README
😄 HappyNodeTokenizer
A basic Twitter aware tokenizer.
A Javascript port of HappyFunTokenizer.py by Christopher Potts and HappierFunTokenizing.py by H. Andrew Schwartz.
Install
npm install --save happynodetokenizer
UMD
, IIFE
, CJS
and ESM
builds are available in the ./dist
directory.
Usage
HappyNodeTokenizer exposes a function called tokenize()
which takes up to 3 arguments: the input string to tokenize, an optional 'options' object (see below), and an optional callback function.
Example
import { tokenize } from 'happynodetokenizer'; // const tokenizer = require('happynodetokenizer'); can also be used
const text = 'A big long string of text...';
const opts = {
'mode': 'stanford',
'normalize': false,
'preserveCase': false,
'tag': false,
};
const tokens = tokenize(text, opts);
console.log(tokens)
Output Examples
Default (opts.tag = false)
Input = "RT @ #happyfuncoding: this is a typical Twitter tweet :-)"
Output =
['rt', '@', '#happyfuncoding', ':', 'this', 'is', 'a', 'typical', 'twitter', 'tweet', ':-)']
opts.tag = true
Input = "RT @ #happyfuncoding: this is a typical Twitter tweet :-)"
Output =
[
{ value: 'rt', tag: 'word' },
{ value: '@', tag: 'punct' },
{ value: '#happyfuncoding', tag: 'hashtag' },
{ value: ':', tag: 'punct' },
{ value: 'this', tag: 'word' },
{ value: 'is', tag: 'word' },
{ value: 'a', tag: 'word' },
{ value: 'typical', tag: 'word' },
{ value: 'twitter', tag: 'word' },
{ value: 'tweet', tag: 'word' },
{ value: ':-)', tag: 'emoticon' }
]
See tags below for more detail.
The Options Object
The options object and its properties are optional. The defaults are:
{
'mode': 'stanford',
'normalize': false,
'preserveCase': false,
'tag': false,
};
mode
string - valid options: stanford
(default), or dlatk
stanford
mode uses the original HappyFunTokenizer pattern. See Github.
dlatk
mode uses the modified HappierFunTokenizing pattern. See Github.
normalize
boolean - valid options: "NFC" | "NFD" | "NFKC" | "NFKD" (default = undefined)

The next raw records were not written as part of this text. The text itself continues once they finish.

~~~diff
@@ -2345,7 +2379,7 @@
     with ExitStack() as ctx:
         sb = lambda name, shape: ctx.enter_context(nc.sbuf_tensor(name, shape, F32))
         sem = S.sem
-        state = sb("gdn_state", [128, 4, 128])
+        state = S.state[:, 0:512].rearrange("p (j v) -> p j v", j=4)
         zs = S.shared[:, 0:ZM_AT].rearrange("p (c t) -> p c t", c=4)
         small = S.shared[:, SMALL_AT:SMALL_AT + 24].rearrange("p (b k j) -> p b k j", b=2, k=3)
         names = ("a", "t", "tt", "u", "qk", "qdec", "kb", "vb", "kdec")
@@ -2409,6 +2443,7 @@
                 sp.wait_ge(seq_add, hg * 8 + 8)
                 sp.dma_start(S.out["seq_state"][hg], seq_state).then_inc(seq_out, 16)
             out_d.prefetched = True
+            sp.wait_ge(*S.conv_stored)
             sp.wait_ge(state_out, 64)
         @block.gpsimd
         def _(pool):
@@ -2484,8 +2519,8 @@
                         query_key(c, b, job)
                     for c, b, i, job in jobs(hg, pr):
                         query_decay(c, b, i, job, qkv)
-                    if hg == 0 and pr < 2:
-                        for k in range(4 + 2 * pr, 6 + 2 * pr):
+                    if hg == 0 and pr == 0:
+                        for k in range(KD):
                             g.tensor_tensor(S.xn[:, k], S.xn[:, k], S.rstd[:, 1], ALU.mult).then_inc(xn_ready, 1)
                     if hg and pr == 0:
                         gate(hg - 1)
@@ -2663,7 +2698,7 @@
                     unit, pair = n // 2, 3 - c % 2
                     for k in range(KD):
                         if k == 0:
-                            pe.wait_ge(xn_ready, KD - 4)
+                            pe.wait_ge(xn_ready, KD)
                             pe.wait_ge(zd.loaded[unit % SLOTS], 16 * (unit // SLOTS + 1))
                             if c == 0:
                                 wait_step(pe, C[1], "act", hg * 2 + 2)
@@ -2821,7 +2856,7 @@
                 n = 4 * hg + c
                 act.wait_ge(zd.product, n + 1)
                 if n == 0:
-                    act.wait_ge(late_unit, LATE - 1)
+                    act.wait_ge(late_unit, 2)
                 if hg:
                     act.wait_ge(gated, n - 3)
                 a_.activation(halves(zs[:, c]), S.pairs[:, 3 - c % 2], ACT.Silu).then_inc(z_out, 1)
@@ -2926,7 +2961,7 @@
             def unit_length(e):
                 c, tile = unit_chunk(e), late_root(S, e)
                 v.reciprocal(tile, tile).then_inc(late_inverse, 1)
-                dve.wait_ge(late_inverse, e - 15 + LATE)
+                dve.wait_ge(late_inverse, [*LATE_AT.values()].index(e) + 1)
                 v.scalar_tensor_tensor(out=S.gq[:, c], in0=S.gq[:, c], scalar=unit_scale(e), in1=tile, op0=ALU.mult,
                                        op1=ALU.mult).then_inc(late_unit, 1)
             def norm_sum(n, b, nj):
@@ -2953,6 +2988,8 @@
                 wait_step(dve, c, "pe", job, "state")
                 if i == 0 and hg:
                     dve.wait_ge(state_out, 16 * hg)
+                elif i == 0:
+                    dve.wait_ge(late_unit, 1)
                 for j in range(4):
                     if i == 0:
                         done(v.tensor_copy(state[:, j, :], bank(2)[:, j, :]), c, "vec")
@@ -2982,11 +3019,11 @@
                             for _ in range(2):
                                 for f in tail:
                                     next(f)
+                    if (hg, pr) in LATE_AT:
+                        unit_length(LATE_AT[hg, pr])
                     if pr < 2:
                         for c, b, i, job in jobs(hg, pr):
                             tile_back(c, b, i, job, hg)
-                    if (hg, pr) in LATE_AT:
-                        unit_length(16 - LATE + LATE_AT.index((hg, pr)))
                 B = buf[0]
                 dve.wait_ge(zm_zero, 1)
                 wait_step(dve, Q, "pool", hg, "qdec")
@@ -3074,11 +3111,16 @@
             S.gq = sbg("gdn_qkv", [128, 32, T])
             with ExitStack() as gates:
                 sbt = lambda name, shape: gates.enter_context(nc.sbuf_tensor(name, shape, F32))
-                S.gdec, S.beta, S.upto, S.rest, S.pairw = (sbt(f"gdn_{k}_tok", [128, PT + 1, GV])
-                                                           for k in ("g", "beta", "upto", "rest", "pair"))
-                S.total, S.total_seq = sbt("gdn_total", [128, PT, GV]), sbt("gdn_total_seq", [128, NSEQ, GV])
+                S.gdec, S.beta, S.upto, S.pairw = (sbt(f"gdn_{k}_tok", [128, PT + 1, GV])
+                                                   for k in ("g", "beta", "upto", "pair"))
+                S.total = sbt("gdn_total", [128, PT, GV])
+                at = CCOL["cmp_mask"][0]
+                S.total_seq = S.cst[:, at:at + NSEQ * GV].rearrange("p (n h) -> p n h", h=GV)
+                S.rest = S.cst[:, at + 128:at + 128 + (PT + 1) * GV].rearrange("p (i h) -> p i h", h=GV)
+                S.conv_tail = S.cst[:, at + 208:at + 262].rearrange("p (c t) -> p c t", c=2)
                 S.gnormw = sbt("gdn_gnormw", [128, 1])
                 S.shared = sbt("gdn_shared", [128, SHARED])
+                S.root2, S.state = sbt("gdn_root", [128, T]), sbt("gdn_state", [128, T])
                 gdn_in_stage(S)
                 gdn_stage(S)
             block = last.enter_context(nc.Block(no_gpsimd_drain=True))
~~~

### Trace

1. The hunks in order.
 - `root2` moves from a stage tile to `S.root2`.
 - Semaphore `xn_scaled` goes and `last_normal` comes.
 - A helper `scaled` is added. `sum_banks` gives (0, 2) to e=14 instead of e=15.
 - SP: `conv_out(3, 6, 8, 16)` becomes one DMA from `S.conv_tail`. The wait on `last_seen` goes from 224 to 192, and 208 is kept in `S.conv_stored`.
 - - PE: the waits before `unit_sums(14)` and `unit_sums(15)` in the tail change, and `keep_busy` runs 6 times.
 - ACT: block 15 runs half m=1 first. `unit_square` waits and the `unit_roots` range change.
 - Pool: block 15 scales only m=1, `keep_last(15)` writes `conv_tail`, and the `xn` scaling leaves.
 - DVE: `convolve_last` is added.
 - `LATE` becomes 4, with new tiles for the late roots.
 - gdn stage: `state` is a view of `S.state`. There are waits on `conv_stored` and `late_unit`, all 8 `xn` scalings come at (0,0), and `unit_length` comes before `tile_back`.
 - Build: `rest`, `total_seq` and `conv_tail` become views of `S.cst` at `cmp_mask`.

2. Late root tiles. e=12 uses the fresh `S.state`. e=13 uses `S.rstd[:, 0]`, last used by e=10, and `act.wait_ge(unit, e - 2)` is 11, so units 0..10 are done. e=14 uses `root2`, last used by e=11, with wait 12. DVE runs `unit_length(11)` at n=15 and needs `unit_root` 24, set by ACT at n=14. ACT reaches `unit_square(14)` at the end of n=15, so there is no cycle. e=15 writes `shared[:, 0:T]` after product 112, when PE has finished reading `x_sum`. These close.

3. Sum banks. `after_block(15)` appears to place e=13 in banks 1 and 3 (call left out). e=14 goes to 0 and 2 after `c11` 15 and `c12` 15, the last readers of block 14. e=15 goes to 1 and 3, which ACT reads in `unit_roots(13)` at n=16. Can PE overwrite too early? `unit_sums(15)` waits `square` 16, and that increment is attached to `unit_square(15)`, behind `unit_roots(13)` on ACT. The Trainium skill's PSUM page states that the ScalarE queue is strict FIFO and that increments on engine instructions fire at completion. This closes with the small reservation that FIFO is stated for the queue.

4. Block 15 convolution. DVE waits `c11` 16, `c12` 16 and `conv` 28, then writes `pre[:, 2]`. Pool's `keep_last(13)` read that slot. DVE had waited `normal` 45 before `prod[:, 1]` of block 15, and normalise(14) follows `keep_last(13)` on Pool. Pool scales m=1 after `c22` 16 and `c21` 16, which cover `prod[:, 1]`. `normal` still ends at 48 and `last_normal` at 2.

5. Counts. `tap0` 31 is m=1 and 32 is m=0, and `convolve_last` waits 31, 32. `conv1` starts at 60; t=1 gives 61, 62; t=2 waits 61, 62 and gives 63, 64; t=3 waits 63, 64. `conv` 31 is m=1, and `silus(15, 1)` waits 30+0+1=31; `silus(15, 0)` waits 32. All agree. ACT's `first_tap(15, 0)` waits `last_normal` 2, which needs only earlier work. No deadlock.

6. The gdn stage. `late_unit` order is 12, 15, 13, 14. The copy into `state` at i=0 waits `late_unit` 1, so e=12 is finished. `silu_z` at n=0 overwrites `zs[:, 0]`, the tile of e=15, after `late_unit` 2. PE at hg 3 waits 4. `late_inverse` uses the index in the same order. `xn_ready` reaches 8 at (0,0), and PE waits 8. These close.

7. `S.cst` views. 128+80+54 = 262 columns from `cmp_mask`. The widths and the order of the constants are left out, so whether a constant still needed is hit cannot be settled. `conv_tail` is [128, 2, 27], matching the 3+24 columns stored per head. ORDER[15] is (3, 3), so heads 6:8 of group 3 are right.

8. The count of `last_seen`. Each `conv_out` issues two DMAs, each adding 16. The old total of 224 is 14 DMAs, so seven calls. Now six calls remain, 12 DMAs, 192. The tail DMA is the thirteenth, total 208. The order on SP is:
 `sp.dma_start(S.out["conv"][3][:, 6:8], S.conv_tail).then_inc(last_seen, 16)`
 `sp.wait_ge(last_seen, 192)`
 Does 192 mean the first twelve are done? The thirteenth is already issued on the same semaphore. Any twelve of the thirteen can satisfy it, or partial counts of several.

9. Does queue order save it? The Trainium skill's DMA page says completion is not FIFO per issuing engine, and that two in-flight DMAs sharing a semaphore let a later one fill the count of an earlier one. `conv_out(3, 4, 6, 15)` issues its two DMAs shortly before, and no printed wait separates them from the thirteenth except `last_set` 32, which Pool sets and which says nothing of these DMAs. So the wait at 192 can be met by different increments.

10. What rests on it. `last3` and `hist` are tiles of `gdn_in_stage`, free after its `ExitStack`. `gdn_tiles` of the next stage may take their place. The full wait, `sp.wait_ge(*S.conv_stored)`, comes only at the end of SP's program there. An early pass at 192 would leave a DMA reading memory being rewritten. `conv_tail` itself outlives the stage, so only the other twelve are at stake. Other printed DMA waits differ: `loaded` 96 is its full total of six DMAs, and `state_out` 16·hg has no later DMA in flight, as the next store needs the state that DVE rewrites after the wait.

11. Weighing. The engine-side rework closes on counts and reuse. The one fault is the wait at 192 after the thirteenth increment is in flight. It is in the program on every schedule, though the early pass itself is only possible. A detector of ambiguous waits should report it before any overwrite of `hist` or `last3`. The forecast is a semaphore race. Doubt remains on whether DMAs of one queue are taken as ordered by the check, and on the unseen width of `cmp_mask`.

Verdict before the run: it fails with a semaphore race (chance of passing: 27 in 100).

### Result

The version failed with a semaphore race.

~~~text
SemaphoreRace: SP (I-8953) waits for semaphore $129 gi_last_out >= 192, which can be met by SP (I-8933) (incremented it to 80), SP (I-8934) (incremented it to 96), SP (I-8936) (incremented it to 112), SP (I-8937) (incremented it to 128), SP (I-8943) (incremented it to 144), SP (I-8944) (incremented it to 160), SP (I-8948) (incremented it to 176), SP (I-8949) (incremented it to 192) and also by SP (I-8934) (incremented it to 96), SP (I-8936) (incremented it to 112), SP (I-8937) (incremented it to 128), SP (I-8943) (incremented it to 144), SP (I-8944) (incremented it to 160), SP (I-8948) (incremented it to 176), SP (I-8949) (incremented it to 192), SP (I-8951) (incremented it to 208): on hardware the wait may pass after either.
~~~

Normalize strings. E.g. when set, mañana becomes manana.
preserveCase
boolean - valid options: true
, or false
(default)
Preserves the case of the input string. Does not affect emoticons.
tag
boolean - valid options: true
, or false
(default)
Return an array of tagged token objects instead of just an array of tokens
true
= return an array of token objects: [ {value: 'token', tag: 'word' }, ... ]false
= return an array of tokens: [ 'token', 'another', 'word', ... ]
Tags
When opts.tag === true
, HappyNodeTokenizer will output an array of token objects. Each token object has two properties: value
and tag
. The value
is the token itself, the tag
is a descriptor based on one of the following depending on which opt.mode
you are using:
Tag | Stanford | DLATK | Example |
---|---|---|---|
phone | :heavy_check_mark: | :heavy_check_mark: | +1 (800) 123-4567 |
url | :x: | :heavy_check_mark: | http://www.youtube.com |
url_scheme | :x: | :heavy_check_mark: | http:// |
url_authority | :x: | :heavy_check_mark: | [0-3] |
url_path_query | :x: | :heavy_check_mark: | /index.html?s=search |
htmltag | :x: | :heavy_check_mark: | <em class='grumpy'> |
emoticon | :heavy_check_mark: | :heavy_check_mark: | >:( |
username | :heavy_check_mark: | :heavy_check_mark: | @phughesmcr |
hashtag | :heavy_check_mark: | :heavy_check_mark: | #tokenizing |
punct | :heavy_check_mark: | :heavy_check_mark: | , |
word | :heavy_check_mark: | :heavy_check_mark: | hello |
<UNK> | :heavy_check_mark: | :heavy_check_mark: | (anything left unmatched) |
Testing
To compare the results of HappyNodeTokenizer against HappyFunTokenizer and HappierFunTokenizing, run:
npm run test
The goal of this project is to provide a Node.js port of HappyFunTokenizer and HappierFunTokenizing. Therefore, any pull requests with test failures will not be accepted.
License
(C) 2017-21 P. Hughes. All rights reserved.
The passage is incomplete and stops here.